-- MATERIAL PROVIDED --
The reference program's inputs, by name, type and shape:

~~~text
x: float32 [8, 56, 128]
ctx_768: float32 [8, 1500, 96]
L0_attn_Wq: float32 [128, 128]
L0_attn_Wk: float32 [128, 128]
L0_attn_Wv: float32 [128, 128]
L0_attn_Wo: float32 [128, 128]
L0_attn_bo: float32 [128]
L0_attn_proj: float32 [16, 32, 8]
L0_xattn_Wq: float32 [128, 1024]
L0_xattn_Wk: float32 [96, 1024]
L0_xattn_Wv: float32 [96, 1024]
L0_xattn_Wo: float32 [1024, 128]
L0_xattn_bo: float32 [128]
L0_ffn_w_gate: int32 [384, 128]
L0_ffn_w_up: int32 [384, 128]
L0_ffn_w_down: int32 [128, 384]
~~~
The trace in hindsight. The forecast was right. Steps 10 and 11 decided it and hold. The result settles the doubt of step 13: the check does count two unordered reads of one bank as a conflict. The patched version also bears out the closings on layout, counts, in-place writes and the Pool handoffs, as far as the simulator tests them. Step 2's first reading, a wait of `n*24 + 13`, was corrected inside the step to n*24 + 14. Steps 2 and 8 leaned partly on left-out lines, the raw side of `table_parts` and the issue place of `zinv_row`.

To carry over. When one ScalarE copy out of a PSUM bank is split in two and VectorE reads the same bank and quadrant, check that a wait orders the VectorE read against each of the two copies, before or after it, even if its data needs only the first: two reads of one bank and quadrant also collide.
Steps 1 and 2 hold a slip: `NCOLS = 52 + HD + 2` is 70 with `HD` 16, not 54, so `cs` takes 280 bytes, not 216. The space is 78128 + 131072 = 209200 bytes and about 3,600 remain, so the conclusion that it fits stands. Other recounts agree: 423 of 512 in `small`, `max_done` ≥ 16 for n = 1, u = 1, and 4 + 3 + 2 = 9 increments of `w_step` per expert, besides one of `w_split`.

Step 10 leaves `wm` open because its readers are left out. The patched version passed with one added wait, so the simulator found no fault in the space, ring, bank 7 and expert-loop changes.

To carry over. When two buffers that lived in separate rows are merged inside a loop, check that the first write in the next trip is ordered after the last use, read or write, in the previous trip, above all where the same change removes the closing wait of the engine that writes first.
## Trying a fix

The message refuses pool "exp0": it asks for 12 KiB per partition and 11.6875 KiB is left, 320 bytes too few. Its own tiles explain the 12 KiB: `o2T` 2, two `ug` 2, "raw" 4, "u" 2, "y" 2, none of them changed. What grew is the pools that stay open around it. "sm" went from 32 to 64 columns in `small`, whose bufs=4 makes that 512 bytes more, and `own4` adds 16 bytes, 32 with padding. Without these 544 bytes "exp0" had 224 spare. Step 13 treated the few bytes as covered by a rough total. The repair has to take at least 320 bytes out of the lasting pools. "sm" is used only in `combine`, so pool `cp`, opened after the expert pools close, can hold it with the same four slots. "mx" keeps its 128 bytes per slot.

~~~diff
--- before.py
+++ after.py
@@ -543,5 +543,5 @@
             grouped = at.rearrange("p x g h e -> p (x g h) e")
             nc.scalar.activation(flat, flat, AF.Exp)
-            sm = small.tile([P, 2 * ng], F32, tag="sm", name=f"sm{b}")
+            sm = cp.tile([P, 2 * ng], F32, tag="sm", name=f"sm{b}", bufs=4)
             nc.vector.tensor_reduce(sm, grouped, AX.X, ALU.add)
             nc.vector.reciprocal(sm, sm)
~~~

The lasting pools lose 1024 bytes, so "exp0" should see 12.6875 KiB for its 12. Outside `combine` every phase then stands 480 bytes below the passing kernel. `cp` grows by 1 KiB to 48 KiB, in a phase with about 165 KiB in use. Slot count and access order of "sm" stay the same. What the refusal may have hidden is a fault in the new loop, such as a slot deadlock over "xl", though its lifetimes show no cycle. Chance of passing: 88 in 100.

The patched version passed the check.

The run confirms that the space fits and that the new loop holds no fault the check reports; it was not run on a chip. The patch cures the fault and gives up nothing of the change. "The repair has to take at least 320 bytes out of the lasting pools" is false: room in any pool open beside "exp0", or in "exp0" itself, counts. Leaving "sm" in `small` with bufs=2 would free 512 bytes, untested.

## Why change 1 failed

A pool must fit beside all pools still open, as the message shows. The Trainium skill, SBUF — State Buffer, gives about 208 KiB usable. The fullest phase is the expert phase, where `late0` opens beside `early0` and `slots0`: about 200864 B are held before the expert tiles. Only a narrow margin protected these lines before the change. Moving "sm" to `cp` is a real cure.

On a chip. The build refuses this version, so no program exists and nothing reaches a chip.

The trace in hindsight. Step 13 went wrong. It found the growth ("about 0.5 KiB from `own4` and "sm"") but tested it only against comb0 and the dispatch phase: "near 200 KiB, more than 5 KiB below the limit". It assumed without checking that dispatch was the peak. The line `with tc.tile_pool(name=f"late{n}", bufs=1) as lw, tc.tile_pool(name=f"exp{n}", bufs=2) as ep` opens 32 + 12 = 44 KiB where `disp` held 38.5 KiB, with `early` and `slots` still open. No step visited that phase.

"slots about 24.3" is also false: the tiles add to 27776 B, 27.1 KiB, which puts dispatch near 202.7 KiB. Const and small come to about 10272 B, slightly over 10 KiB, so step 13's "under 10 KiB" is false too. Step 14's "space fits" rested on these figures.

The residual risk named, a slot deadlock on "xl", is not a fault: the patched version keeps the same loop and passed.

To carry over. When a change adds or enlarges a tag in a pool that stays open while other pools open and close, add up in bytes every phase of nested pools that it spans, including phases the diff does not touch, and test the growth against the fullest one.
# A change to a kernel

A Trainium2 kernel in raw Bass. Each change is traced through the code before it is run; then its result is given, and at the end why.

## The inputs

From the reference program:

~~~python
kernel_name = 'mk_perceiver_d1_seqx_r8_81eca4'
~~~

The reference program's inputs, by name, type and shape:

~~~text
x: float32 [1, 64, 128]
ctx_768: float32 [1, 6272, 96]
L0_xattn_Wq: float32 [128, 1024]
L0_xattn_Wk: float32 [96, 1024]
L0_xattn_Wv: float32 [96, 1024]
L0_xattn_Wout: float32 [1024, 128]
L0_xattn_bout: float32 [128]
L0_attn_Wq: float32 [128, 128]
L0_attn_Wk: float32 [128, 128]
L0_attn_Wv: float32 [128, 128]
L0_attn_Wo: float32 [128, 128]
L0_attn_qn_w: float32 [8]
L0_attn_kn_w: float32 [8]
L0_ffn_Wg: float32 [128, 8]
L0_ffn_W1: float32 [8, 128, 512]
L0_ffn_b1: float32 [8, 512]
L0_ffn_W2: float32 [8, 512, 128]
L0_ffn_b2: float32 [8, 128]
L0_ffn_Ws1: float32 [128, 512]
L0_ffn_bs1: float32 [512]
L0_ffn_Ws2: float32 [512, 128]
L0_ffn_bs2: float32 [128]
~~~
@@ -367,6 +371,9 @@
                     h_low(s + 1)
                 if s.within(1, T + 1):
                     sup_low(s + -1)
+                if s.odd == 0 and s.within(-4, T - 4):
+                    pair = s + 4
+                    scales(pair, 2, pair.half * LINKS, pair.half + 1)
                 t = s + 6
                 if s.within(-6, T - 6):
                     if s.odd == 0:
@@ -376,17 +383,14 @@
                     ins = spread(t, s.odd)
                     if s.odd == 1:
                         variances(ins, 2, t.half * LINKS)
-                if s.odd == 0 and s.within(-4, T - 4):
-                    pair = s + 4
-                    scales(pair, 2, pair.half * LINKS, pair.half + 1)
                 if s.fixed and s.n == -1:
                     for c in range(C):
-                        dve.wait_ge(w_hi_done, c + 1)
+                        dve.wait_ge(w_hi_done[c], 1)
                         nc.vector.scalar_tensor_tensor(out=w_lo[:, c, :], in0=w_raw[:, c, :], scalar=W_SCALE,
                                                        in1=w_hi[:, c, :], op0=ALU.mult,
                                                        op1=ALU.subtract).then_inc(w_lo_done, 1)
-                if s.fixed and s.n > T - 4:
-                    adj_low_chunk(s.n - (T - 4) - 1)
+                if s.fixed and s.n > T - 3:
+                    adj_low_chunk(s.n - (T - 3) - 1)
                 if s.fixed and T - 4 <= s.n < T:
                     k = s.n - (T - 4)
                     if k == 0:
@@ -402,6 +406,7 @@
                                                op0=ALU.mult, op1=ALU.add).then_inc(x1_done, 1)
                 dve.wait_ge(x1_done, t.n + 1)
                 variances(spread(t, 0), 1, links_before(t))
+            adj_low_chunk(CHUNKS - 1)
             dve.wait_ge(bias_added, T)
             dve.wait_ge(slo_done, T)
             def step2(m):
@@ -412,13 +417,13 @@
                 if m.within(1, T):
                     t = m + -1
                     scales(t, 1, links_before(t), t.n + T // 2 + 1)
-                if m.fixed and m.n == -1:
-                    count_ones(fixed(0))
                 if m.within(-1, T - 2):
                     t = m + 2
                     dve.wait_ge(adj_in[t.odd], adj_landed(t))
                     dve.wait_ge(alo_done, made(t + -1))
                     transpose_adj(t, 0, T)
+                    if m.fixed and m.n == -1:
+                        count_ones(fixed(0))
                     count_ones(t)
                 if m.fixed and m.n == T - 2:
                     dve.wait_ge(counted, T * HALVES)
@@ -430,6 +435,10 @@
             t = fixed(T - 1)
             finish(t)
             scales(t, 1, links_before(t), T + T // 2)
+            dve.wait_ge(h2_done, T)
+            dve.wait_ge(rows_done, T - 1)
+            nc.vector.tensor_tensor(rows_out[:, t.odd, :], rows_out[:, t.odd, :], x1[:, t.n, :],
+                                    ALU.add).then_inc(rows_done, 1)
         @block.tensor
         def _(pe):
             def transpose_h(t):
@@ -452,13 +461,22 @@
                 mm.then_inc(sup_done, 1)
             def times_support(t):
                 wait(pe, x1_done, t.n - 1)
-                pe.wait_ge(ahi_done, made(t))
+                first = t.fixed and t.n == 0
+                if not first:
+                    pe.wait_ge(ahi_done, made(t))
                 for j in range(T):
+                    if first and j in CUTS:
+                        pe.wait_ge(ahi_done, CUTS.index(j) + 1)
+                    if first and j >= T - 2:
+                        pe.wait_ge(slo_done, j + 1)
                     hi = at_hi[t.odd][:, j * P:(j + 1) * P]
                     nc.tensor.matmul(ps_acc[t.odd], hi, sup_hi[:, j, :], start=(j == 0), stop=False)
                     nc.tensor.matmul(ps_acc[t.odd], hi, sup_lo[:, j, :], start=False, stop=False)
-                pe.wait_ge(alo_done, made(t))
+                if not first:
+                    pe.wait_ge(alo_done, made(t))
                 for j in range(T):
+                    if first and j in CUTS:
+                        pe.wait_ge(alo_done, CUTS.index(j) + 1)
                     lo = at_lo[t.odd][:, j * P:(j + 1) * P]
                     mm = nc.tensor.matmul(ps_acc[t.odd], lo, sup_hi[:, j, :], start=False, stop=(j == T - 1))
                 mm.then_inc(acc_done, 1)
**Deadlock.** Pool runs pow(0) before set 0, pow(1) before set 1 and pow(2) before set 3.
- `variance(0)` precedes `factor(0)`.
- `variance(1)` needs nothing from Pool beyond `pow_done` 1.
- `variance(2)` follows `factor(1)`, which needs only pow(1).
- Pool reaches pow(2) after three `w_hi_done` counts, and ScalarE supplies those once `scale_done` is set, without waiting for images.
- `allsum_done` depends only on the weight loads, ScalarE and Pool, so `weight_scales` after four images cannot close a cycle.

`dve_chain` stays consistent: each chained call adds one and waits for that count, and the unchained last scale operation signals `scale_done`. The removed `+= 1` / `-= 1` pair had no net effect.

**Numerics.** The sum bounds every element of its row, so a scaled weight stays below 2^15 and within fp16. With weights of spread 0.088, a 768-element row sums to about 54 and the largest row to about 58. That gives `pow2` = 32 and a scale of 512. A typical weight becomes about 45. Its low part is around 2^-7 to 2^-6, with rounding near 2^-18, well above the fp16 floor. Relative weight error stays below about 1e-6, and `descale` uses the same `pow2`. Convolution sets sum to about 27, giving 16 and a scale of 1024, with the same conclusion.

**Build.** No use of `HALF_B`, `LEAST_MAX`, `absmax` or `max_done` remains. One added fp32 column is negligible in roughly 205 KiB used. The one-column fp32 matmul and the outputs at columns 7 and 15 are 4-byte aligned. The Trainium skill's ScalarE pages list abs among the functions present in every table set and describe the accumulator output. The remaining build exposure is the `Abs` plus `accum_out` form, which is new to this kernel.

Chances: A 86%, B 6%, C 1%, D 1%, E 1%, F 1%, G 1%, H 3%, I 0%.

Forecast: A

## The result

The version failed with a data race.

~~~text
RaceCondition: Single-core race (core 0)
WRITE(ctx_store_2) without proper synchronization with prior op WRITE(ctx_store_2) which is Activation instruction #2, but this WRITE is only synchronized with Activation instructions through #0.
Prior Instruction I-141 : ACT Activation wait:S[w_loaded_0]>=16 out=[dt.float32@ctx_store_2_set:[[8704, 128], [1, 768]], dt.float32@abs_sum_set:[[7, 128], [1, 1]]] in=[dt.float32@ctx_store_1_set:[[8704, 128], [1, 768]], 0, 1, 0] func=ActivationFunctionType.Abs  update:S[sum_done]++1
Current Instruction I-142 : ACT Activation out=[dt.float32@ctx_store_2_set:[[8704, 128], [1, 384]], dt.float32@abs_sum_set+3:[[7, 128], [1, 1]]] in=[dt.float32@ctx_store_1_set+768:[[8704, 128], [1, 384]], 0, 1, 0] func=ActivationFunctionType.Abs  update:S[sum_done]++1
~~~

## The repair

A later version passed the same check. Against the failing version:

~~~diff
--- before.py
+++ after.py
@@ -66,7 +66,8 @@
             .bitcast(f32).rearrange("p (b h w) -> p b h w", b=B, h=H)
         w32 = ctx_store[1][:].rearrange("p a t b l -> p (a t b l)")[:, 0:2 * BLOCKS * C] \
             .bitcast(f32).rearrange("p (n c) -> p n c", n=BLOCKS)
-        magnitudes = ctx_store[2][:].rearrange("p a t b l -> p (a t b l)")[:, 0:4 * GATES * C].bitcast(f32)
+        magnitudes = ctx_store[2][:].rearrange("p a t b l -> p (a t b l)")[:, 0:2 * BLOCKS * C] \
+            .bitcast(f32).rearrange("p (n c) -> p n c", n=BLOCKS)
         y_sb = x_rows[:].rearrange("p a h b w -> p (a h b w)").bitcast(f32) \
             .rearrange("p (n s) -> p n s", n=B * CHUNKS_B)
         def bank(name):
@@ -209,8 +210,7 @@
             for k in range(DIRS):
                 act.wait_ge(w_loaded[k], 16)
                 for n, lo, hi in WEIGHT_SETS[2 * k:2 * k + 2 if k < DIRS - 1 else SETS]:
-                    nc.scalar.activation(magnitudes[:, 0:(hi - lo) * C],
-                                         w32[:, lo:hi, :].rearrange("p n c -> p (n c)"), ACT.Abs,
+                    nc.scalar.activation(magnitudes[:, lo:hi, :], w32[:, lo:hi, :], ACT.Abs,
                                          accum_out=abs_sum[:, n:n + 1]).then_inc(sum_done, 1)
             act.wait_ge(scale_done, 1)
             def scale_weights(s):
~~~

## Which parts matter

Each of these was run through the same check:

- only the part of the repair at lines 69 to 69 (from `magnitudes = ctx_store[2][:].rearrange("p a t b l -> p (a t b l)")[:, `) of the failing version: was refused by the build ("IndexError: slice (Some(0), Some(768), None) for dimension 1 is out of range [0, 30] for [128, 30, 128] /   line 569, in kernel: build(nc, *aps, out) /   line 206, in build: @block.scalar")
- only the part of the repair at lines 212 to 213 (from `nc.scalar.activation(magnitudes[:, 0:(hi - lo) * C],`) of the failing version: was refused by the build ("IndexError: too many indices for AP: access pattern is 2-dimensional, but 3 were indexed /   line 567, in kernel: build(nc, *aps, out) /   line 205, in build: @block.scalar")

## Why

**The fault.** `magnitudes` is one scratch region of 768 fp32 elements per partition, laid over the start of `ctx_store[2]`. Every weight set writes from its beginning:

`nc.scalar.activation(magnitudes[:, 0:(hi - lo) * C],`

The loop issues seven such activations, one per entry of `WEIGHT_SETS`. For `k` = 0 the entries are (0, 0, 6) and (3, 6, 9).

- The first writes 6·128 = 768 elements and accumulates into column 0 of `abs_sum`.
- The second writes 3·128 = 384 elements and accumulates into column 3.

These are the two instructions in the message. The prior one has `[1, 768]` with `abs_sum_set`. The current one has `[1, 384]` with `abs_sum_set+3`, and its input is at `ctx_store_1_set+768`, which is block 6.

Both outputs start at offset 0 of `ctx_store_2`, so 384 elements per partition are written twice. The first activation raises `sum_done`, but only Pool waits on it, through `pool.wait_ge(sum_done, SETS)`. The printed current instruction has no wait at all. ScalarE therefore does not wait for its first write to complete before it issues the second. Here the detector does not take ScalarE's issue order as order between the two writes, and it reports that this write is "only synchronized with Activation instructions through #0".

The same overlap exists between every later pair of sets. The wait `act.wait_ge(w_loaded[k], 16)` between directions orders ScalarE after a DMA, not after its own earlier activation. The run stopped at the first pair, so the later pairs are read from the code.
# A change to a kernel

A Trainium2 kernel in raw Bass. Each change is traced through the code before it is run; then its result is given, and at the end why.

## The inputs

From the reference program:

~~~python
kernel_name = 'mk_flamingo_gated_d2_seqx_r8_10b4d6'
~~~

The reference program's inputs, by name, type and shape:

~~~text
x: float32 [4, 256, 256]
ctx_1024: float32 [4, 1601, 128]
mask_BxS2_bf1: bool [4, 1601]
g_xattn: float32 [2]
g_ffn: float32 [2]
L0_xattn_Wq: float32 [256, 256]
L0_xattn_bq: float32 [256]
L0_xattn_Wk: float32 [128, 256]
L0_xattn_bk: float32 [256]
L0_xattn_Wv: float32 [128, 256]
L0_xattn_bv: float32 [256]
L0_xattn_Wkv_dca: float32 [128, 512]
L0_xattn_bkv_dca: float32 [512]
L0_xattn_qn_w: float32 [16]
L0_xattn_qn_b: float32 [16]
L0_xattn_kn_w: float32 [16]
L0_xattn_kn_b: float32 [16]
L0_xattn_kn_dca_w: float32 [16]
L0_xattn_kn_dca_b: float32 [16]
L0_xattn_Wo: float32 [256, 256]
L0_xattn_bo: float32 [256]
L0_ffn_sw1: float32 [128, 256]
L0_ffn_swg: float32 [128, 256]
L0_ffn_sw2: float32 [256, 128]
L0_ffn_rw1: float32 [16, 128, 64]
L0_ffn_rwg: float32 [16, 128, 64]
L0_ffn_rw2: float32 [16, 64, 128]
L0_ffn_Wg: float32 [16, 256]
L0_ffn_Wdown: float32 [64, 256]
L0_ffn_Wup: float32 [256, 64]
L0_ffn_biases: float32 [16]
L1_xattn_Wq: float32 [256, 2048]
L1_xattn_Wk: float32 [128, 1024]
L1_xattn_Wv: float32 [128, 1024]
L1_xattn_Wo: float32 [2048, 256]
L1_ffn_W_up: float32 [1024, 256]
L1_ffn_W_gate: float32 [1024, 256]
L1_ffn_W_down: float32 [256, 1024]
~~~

-- PROBLEM STATEMENT --
The lines above that hold the word "grouped" are the ones to copy.

-- RESULT --
             grouped = at.rearrange("p x g h e -> p (x g h) e")
             nc.vector.tensor_reduce(sm, grouped, AX.X, ALU.add)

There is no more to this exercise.